Your task — Output only the lines of the entries that follow, starting at the one with "4. The alias." and running down to the one with "since 8 is even.", both included and unchanged.

══ Material supplied ══

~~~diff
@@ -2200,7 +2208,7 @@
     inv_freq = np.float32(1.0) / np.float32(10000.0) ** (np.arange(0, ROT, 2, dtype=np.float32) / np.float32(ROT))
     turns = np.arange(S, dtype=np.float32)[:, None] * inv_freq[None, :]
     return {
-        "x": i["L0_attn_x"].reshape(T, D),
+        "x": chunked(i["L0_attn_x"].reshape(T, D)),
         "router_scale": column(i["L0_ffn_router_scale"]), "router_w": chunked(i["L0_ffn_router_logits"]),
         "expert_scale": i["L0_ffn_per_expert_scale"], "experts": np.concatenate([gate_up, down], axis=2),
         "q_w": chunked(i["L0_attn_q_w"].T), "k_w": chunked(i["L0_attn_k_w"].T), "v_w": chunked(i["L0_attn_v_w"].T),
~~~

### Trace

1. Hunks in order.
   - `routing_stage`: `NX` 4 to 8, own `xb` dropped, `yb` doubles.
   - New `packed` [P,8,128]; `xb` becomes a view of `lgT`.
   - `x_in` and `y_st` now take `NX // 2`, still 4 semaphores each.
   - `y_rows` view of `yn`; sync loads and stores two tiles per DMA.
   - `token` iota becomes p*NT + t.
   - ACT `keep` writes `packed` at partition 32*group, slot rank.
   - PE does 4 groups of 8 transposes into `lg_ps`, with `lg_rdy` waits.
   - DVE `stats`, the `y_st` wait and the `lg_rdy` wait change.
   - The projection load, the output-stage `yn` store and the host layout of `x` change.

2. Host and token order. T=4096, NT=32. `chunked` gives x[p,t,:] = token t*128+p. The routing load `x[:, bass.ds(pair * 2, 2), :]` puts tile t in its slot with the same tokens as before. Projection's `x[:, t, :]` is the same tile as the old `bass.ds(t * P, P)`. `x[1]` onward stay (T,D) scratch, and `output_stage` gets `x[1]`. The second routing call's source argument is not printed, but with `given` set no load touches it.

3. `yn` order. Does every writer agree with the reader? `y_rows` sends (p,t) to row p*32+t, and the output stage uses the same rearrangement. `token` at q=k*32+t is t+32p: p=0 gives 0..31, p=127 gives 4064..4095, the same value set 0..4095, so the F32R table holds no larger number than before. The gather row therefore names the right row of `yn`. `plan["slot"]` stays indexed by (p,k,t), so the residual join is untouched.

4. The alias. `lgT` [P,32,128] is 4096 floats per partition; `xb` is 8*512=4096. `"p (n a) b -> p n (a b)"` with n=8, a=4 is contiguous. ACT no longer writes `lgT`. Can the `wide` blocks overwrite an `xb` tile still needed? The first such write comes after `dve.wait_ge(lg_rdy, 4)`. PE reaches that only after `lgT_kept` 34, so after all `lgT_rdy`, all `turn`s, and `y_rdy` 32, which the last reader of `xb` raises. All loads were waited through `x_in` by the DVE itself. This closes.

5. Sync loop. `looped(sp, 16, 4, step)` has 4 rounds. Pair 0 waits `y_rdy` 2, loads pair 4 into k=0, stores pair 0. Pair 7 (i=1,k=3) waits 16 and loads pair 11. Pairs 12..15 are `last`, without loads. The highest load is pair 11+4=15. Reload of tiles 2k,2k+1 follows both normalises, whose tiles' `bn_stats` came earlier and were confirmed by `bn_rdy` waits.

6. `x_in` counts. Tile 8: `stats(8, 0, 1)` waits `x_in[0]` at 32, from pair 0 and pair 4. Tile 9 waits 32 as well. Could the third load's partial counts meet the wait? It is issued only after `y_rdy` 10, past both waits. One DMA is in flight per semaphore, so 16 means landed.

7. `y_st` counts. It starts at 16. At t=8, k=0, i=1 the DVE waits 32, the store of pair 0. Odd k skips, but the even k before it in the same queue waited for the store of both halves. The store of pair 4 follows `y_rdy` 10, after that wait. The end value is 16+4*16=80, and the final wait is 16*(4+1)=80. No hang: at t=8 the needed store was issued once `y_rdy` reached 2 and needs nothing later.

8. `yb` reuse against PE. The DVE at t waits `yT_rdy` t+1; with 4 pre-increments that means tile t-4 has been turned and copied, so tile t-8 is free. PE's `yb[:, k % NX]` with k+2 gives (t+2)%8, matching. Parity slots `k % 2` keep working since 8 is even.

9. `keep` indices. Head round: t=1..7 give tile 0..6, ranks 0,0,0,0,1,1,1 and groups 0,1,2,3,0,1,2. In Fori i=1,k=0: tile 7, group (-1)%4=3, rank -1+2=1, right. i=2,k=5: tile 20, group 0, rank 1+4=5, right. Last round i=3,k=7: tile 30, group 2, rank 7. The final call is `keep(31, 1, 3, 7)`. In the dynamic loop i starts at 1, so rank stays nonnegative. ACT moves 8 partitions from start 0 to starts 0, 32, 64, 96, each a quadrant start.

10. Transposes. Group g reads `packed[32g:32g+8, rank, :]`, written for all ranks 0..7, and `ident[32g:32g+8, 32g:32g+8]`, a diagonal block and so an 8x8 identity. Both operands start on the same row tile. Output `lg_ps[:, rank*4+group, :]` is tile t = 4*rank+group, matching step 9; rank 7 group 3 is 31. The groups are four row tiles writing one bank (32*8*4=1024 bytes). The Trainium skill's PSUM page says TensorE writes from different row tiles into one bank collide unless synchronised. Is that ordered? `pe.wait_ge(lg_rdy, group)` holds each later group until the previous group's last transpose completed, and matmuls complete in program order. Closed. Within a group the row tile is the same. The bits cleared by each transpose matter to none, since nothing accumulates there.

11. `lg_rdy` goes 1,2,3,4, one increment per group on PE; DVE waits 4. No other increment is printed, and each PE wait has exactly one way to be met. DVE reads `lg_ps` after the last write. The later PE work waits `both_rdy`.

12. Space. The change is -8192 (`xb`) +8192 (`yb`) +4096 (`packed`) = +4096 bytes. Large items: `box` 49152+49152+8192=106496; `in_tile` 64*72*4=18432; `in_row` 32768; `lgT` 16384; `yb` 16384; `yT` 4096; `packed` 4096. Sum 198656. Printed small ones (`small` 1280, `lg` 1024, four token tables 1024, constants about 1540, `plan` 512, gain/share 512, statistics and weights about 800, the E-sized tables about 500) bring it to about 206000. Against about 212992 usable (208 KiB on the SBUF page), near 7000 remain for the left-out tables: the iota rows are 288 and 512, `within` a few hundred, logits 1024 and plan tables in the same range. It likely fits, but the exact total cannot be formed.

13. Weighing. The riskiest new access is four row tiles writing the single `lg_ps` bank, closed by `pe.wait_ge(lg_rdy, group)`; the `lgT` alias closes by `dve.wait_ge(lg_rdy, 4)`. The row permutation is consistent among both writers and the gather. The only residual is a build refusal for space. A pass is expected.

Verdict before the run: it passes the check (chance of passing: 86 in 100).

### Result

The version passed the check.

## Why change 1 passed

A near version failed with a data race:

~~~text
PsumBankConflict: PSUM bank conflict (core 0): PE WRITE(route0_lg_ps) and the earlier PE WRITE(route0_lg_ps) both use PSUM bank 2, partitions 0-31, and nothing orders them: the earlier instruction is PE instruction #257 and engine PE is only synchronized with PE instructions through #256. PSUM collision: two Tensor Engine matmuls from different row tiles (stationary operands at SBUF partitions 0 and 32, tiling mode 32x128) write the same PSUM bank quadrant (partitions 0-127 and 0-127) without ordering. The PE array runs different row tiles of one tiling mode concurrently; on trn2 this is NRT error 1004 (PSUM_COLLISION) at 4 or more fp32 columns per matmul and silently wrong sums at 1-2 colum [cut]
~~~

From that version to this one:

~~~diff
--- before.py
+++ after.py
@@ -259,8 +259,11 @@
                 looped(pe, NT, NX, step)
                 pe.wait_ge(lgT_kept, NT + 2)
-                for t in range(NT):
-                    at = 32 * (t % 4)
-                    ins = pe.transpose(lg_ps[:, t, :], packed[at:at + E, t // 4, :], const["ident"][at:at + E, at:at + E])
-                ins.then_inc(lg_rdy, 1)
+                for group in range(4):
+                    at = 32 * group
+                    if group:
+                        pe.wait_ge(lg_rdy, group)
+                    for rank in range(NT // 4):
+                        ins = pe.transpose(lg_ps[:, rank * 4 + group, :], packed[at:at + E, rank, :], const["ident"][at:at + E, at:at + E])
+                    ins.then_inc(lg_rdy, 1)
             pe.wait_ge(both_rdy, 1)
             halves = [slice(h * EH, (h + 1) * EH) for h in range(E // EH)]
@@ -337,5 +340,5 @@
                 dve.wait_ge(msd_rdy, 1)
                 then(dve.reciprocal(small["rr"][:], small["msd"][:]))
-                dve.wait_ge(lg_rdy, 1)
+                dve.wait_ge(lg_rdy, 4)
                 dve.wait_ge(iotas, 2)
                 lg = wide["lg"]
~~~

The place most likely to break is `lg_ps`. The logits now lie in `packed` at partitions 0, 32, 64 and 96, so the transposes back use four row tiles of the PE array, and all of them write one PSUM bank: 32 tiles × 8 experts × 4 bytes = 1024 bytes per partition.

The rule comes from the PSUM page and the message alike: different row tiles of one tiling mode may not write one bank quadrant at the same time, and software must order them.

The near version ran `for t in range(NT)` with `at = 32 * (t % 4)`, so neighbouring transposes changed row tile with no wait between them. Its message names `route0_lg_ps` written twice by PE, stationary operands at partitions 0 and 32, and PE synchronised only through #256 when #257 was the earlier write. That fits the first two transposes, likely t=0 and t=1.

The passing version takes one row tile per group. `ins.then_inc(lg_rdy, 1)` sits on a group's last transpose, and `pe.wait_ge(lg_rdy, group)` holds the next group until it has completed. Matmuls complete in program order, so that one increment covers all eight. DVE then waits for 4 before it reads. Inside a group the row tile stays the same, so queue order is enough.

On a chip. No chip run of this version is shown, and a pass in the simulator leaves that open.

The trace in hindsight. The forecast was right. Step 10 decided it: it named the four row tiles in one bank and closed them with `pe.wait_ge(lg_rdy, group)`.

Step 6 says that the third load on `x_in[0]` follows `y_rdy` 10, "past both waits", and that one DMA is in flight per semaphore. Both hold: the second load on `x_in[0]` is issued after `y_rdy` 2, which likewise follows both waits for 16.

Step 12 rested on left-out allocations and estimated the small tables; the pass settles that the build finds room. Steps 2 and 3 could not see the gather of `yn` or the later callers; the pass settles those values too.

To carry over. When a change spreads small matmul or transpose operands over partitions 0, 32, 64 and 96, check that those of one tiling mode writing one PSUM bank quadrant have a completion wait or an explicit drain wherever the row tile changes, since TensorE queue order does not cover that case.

═══

Expected answer —
4. The alias. `lgT` [P,32,128] is 4096 floats per partition; `xb` is 8*512=4096. `"p (n a) b -> p n (a b)"` with n=8, a=4 is contiguous. ACT no longer writes `lgT`. Can the `wide` blocks overwrite an `xb` tile still needed? The first such write comes after `dve.wait_ge(lg_rdy, 4)`. PE reaches that only after `lgT_kept` 34, so after all `lgT_rdy`, all `turn`s, and `y_rdy` 32, which the last reader of `xb` raises. All loads were waited through `x_in` by the DVE itself. This closes.

5. Sync loop. `looped(sp, 16, 4, step)` has 4 rounds. Pair 0 waits `y_rdy` 2, loads pair 4 into k=0, stores pair 0. Pair 7 (i=1,k=3) waits 16 and loads pair 11. Pairs 12..15 are `last`, without loads. The highest load is pair 11+4=15. Reload of tiles 2k,2k+1 follows both normalises, whose tiles' `bn_stats` came earlier and were confirmed by `bn_rdy` waits.

6. `x_in` counts. Tile 8: `stats(8, 0, 1)` waits `x_in[0]` at 32, from pair 0 and pair 4. Tile 9 waits 32 as well. Could the third load's partial counts meet the wait? It is issued only after `y_rdy` 10, past both waits. One DMA is in flight per semaphore, so 16 means landed.

7. `y_st` counts. It starts at 16. At t=8, k=0, i=1 the DVE waits 32, the store of pair 0. Odd k skips, but the even k before it in the same queue waited for the store of both halves. The store of pair 4 follows `y_rdy` 10, after that wait. The end value is 16+4*16=80, and the final wait is 16*(4+1)=80. No hang: at t=8 the needed store was issued once `y_rdy` reached 2 and needs nothing later.

8. `yb` reuse against PE. The DVE at t waits `yT_rdy` t+1; with 4 pre-increments that means tile t-4 has been turned and copied, so tile t-8 is free. PE's `yb[:, k % NX]` with k+2 gives (t+2)%8, matching. Parity slots `k % 2` keep working since 8 is even.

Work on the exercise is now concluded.